───── SOURCE DATA ─────
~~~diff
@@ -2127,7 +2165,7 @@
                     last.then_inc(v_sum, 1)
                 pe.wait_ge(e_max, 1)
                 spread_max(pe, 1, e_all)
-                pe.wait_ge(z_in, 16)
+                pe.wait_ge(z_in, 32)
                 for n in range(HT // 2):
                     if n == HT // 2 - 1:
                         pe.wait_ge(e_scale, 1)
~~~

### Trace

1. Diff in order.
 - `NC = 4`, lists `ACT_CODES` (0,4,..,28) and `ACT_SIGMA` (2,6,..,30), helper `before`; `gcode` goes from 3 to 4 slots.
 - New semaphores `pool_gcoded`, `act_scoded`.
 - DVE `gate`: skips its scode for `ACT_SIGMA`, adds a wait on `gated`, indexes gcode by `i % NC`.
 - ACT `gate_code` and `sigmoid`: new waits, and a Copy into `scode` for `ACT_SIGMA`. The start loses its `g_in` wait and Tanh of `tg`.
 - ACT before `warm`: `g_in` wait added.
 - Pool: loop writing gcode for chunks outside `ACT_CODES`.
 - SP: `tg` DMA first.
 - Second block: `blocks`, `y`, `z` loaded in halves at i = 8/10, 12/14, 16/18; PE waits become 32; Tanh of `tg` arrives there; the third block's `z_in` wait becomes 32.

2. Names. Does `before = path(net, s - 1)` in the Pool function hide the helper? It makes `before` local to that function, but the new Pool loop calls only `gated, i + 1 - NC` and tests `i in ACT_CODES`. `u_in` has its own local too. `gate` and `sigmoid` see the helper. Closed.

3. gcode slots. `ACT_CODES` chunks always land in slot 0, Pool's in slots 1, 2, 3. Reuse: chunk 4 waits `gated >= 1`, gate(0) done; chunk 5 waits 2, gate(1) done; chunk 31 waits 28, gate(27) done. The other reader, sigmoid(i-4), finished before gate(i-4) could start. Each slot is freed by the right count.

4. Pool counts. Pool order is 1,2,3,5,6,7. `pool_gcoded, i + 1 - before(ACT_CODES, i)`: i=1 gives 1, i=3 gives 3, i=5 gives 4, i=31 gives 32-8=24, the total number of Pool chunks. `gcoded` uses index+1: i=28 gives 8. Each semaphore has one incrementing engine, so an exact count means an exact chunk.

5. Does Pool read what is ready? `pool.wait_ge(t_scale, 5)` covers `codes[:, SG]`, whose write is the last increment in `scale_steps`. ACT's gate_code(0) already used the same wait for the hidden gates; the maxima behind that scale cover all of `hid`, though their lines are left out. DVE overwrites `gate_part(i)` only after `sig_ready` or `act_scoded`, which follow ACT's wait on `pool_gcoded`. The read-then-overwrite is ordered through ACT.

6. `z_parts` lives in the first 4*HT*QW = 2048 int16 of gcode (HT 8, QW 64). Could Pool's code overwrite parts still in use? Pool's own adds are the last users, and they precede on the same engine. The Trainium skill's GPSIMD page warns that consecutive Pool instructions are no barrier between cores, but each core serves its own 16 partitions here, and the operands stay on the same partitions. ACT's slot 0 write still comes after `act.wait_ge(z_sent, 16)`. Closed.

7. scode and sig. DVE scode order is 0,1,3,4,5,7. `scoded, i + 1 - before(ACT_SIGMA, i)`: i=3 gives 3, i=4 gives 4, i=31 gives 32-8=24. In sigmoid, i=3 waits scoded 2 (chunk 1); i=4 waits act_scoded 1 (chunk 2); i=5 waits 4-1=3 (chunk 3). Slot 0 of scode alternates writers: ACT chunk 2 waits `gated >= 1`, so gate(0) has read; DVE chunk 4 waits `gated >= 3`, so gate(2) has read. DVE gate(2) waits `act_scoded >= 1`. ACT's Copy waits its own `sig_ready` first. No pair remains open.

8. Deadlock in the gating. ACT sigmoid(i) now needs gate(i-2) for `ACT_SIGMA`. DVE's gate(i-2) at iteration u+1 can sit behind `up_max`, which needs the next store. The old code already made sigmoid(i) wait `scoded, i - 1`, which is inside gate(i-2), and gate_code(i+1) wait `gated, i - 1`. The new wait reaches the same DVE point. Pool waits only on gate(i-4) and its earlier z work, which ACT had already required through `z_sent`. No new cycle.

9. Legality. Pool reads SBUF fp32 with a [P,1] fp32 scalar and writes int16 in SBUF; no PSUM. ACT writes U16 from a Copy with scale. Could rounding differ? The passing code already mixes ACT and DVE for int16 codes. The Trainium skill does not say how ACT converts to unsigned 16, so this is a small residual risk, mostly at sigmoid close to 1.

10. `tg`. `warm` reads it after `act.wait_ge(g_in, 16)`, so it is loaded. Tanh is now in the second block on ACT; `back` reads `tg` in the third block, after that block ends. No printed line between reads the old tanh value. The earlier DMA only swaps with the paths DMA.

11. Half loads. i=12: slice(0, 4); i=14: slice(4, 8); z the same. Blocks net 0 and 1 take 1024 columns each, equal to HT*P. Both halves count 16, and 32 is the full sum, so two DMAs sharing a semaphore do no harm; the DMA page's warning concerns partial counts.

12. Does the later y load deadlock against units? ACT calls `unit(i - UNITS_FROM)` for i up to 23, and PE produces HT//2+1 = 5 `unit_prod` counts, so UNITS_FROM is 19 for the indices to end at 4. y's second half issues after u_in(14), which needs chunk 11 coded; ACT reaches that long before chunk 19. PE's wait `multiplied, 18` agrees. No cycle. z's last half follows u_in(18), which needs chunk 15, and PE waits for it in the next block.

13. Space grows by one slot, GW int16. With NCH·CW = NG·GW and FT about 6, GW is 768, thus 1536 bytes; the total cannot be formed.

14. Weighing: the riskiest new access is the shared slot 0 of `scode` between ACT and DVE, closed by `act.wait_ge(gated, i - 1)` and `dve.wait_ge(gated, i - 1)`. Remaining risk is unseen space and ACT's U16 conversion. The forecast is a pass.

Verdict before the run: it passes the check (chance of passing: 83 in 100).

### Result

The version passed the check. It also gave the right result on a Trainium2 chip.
─────
- REQUIRED WORK -
Retype exactly the lines from the first line of the records above through the line containing "3. gcode slots.", both included, and nothing else.

- EXERCISE SOLUTION -
~~~diff
@@ -2127,7 +2165,7 @@
                     last.then_inc(v_sum, 1)
                 pe.wait_ge(e_max, 1)
                 spread_max(pe, 1, e_all)
-                pe.wait_ge(z_in, 16)
+                pe.wait_ge(z_in, 32)
                 for n in range(HT // 2):
                     if n == HT // 2 - 1:
                         pe.wait_ge(e_scale, 1)
~~~

### Trace

1. Diff in order.
 - `NC = 4`, lists `ACT_CODES` (0,4,..,28) and `ACT_SIGMA` (2,6,..,30), helper `before`; `gcode` goes from 3 to 4 slots.
 - New semaphores `pool_gcoded`, `act_scoded`.
 - DVE `gate`: skips its scode for `ACT_SIGMA`, adds a wait on `gated`, indexes gcode by `i % NC`.
 - ACT `gate_code` and `sigmoid`: new waits, and a Copy into `scode` for `ACT_SIGMA`. The start loses its `g_in` wait and Tanh of `tg`.
 - ACT before `warm`: `g_in` wait added.
 - Pool: loop writing gcode for chunks outside `ACT_CODES`.
 - SP: `tg` DMA first.
 - Second block: `blocks`, `y`, `z` loaded in halves at i = 8/10, 12/14, 16/18; PE waits become 32; Tanh of `tg` arrives there; the third block's `z_in` wait becomes 32.

2. Names. Does `before = path(net, s - 1)` in the Pool function hide the helper? It makes `before` local to that function, but the new Pool loop calls only `gated, i + 1 - NC` and tests `i in ACT_CODES`. `u_in` has its own local too. `gate` and `sigmoid` see the helper. Closed.

3. gcode slots. `ACT_CODES` chunks always land in slot 0, Pool's in slots 1, 2, 3. Reuse: chunk 4 waits `gated >= 1`, gate(0) done; chunk 5 waits 2, gate(1) done; chunk 31 waits 28, gate(27) done. The other reader, sigmoid(i-4), finished before gate(i-4) could start. Each slot is freed by the right count.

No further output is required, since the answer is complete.